Il risultato per molti è scioccante ma, verrebbe da dire, che cosa ci potevamo aspettare? Come abbiamo avuto modo di dire anche in un recente articolo, una questione è stata posta al centro del dibattito: la migrazione intra ed extra europea. La possibilità che persone provenienti dalla Polonia, dall’Italia, dalla Spagna e da qualsiasi altro paese dell’Unione potessero liberamente circolare e aver un lavoro nel Regno Unito è stata percepita dalla maggior parte della popolazione come una minaccia al Welfare State britannico. Non siamo nuovi nemmeno noi in Italia a queste forme di ragionamento: io pago le tasse per qualcun altro che viene qui e usufruisce dei miei servizi. Quello che suona un po’ più strano è il fatto che gli stessi che si lamentano per le minacce al sistema previdenziale nazionale sono quelli che ugualmente hanno votato a larga maggioranza l’anno scorso per il partito conservatore, per la terza via neo-liberale di Tony Blair e per tutte quelle posizioni politiche che in passato hanno sostenuto lo smantellamento del sistema di stato sociale. E già, perché, come ha ricordato molto bene il Professore, sono proprio coloro che hanno subito maggiormente gli effetti della globalizzazione e dello smantellamento del sistema dei diritti e delle garanzie sociali che hanno votato per lasciare l’Ue.

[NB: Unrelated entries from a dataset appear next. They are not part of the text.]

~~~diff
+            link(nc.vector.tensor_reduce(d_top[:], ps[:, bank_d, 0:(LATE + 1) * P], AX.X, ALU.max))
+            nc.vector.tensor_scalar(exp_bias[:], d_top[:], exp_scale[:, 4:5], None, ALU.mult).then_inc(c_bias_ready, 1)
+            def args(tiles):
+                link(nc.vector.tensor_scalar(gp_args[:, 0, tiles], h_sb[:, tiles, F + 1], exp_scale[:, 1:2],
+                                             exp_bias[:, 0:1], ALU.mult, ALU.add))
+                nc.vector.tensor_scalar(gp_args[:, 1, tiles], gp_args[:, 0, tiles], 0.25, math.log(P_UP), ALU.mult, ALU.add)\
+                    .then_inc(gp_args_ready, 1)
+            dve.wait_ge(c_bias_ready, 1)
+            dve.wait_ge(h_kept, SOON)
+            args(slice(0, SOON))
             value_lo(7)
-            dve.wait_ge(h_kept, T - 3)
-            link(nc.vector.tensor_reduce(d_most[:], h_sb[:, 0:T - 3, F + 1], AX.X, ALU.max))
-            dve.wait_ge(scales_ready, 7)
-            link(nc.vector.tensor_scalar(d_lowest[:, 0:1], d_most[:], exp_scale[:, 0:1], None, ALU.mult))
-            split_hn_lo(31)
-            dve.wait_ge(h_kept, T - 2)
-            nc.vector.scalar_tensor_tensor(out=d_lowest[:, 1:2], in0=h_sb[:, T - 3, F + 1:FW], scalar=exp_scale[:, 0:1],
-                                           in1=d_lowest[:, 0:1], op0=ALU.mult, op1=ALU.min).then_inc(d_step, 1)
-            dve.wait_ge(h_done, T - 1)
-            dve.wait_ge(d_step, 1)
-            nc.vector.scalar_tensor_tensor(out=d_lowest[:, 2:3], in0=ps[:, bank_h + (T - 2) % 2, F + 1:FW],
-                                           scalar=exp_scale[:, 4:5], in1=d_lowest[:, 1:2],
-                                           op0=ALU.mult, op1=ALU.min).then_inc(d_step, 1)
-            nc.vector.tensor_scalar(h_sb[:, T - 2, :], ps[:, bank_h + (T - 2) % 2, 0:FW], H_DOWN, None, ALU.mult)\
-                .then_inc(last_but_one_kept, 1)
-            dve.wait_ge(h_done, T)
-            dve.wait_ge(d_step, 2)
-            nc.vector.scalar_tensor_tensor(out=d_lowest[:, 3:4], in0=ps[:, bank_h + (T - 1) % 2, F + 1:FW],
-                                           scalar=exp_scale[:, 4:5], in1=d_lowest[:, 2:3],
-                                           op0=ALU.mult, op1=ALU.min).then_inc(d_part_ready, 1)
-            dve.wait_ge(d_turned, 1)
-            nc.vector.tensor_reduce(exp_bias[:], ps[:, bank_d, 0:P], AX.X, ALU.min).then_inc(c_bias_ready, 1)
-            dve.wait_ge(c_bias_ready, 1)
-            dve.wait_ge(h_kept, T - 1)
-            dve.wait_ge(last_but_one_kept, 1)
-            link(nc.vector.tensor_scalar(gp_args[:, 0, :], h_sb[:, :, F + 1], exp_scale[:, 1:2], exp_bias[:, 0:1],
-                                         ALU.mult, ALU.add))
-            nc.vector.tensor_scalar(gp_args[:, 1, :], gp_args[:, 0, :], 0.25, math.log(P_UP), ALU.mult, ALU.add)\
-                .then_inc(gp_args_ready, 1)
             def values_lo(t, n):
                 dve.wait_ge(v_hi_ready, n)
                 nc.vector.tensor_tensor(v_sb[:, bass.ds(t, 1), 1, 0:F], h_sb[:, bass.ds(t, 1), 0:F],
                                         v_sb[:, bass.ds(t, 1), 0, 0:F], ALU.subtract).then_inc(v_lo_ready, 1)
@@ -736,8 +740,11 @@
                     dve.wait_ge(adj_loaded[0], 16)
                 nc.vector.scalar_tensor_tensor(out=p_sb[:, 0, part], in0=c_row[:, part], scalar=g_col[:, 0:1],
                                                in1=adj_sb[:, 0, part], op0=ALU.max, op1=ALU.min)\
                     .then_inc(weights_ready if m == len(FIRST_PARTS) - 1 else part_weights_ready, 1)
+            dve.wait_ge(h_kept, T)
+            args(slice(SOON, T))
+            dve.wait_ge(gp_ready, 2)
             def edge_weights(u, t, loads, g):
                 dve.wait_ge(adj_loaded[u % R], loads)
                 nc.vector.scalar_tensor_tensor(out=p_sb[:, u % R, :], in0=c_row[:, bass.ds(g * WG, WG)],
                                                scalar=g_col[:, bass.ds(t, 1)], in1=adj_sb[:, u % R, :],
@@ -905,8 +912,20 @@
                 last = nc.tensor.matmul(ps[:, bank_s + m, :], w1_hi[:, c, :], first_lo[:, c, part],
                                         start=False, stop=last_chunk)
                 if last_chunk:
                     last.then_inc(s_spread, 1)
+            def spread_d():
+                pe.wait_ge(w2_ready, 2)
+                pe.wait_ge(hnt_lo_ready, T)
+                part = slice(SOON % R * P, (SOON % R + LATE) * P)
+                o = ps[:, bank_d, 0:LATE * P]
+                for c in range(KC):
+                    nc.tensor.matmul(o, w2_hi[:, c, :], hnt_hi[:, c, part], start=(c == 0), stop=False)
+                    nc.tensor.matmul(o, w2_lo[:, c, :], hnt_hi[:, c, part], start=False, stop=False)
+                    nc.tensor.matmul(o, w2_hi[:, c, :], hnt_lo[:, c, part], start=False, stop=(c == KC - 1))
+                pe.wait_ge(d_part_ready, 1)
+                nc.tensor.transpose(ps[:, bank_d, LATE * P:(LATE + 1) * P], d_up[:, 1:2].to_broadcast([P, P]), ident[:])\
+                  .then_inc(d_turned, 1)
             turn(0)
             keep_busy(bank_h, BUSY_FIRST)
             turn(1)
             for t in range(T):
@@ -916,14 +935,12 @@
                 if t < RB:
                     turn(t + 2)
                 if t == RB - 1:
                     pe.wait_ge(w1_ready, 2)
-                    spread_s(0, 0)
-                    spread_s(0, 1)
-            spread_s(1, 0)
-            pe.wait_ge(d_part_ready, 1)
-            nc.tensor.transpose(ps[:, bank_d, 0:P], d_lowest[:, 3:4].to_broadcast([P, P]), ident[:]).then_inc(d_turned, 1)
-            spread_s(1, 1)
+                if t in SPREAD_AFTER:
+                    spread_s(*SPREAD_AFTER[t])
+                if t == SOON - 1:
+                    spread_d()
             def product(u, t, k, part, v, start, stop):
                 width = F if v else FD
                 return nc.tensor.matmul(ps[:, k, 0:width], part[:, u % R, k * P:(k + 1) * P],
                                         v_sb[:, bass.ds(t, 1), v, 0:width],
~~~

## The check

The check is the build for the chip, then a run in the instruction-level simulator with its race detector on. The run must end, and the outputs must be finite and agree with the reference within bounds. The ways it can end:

Emblematica è, non a caso, la distribuzione del voto, che vede il Regno Unito spezzato in due, con la Scozia e l’Irlanda del Nord, storicamente e tradizionalmente più socialiste e con Londra, città che più di tutte ha profittato della globalizzazione e del proprio essere un paradiso fiscale nell’Unione, che hanno votato per rimanere. Al contrario, tutta l’Inghilterra e il Galles si sono espressi per andarsene: hanno votato contro quelli che hanno visto la de-nazionalizzazione delle industrie di Stato, quelli che hanno perso il lavoro a causa della progressiva terziarizzazione del mercato del lavoro, quelli che hanno visto i propri figli non trovare lavoro e costretti a migrare all’estero.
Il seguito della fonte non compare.